Could you print exactly the lines of the listing below, starting at the line that has "- The tail: Slabs" and ending at the line that has "### Why the", and only those lines?

--- START ---

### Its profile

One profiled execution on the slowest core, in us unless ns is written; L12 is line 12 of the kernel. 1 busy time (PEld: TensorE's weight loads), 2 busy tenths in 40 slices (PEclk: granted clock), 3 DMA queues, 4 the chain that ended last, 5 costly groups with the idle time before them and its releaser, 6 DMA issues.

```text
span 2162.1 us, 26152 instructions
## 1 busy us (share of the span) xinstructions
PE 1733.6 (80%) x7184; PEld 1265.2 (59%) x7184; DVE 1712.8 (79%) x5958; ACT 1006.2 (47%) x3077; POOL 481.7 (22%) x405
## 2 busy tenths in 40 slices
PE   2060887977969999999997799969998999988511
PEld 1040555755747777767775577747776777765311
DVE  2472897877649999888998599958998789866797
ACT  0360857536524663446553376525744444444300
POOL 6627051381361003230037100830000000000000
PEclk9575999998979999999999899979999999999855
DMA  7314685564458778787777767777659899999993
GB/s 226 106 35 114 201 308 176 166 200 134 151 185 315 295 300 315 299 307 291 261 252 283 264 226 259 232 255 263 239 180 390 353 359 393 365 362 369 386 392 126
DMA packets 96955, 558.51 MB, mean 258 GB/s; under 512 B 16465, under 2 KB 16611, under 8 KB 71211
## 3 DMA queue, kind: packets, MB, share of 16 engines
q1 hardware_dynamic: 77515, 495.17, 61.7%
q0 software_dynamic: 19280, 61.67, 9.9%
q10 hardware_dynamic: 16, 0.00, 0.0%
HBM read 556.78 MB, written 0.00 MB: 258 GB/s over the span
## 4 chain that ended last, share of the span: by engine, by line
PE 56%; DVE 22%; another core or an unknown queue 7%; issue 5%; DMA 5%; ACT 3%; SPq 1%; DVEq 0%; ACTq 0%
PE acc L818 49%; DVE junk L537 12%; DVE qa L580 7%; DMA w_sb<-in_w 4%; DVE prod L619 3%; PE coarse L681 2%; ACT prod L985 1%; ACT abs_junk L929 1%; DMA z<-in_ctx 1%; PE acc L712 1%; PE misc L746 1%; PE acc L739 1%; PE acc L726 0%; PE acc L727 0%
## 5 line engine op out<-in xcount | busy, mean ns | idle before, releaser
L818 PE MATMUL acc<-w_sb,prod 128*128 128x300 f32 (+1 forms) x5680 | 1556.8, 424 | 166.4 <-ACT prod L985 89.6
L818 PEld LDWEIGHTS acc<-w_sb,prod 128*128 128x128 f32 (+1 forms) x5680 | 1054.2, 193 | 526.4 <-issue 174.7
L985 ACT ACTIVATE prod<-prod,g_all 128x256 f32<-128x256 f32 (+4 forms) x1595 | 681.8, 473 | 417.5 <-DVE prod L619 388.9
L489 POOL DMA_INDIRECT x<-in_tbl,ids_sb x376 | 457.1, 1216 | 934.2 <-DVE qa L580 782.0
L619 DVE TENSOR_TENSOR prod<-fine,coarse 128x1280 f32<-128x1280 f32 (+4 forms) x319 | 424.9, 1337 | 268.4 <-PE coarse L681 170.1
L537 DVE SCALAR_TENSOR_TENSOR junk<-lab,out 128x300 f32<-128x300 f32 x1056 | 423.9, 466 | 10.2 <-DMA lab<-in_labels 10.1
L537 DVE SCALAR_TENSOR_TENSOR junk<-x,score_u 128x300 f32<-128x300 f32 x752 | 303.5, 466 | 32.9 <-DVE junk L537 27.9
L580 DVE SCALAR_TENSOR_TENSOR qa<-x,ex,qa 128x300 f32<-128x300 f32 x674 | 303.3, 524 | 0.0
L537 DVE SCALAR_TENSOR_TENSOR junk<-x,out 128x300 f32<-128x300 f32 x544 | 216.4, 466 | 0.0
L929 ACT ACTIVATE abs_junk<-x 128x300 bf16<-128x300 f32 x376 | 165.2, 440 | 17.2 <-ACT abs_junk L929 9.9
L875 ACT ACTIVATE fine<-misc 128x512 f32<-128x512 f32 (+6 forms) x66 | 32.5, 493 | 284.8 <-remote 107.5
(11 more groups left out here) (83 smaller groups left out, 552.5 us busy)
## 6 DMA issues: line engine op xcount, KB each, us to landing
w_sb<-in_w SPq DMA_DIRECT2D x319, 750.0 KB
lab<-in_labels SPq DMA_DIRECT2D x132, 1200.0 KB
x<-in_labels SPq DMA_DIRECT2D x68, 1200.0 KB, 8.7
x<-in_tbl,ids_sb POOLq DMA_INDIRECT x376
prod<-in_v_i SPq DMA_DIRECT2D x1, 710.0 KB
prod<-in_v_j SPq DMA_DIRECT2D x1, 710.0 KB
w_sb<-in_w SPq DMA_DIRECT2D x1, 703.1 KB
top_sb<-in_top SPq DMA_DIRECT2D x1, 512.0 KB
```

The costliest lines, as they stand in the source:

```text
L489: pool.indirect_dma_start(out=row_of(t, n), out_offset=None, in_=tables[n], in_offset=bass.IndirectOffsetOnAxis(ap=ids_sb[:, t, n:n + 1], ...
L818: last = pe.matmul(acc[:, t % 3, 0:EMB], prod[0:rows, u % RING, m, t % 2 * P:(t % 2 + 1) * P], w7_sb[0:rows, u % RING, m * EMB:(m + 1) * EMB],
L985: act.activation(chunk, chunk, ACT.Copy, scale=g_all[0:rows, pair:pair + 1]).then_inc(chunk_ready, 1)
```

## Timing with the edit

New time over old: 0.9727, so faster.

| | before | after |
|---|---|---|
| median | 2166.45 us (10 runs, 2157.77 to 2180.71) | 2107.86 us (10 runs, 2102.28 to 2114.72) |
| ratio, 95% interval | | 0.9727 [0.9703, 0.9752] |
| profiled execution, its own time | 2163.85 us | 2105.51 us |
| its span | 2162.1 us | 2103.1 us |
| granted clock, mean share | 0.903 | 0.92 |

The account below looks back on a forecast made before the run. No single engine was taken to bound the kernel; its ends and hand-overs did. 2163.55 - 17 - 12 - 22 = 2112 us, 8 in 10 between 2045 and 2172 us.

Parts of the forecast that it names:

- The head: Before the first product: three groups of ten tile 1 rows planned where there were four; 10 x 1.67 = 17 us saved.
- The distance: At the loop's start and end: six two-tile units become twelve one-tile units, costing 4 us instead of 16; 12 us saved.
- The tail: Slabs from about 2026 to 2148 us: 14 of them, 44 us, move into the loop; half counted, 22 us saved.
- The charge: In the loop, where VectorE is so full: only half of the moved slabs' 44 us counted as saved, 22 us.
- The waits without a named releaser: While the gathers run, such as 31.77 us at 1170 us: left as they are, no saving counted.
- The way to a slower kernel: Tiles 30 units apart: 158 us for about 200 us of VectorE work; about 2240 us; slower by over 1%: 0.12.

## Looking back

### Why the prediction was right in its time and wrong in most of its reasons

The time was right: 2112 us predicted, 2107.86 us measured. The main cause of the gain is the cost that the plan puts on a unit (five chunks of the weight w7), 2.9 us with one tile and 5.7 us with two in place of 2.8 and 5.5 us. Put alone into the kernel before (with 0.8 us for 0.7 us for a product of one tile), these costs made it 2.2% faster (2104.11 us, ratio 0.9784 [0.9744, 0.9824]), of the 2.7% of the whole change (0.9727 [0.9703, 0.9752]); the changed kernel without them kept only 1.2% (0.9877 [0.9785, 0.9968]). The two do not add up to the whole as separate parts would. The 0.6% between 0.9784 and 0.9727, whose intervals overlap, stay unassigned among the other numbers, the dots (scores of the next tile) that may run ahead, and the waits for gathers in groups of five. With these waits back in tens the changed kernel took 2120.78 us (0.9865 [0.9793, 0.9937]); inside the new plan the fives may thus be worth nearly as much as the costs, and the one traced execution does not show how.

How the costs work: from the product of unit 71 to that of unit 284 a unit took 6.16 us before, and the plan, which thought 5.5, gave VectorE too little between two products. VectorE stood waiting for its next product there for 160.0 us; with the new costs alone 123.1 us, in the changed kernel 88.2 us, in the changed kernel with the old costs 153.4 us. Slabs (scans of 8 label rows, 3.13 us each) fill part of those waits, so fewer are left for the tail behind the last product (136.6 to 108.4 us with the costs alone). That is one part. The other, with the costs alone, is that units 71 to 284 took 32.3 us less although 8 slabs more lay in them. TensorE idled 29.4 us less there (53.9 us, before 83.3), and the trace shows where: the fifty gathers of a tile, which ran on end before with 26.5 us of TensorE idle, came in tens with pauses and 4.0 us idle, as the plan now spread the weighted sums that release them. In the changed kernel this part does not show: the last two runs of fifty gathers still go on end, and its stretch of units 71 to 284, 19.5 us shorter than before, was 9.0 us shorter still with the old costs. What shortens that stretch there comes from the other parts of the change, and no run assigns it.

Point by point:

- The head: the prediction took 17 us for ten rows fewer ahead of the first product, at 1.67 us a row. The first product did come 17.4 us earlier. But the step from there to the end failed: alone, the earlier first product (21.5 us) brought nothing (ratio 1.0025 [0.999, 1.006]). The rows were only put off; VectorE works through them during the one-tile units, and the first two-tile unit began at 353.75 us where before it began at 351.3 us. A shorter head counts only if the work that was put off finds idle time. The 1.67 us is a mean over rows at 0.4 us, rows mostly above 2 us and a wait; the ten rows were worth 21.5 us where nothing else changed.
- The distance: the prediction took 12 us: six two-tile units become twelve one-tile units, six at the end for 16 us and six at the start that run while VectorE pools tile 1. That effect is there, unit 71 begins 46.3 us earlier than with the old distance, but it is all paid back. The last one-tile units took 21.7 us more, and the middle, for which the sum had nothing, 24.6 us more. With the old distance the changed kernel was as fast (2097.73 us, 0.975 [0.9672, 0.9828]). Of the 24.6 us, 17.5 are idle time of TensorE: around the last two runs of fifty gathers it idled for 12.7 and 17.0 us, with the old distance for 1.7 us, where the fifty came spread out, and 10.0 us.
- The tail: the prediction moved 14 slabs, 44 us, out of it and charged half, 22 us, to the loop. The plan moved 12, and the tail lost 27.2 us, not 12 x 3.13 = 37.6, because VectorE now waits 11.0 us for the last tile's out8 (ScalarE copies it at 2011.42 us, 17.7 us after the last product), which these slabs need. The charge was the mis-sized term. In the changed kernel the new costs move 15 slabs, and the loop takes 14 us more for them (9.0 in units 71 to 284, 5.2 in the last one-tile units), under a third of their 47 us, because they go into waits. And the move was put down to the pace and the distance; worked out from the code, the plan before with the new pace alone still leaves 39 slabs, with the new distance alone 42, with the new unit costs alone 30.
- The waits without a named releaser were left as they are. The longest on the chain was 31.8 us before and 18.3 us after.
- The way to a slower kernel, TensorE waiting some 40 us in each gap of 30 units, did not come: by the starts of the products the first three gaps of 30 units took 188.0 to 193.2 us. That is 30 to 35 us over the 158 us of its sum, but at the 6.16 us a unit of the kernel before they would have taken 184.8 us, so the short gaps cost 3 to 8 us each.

--- END ---

COMPLETED EXERCISE:
- The tail: Slabs from about 2026 to 2148 us: 14 of them, 44 us, move into the loop; half counted, 22 us saved.
- The charge: In the loop, where VectorE is so full: only half of the moved slabs' 44 us counted as saved, 22 us.
- The waits without a named releaser: While the gathers run, such as 31.77 us at 1170 us: left as they are, no saving counted.
- The way to a slower kernel: Tiles 30 units apart: 158 us for about 200 us of VectorE work; about 2240 us; slower by over 1%: 0.12.

## Looking back

### Why the prediction was right in its time and wrong in most of its reasons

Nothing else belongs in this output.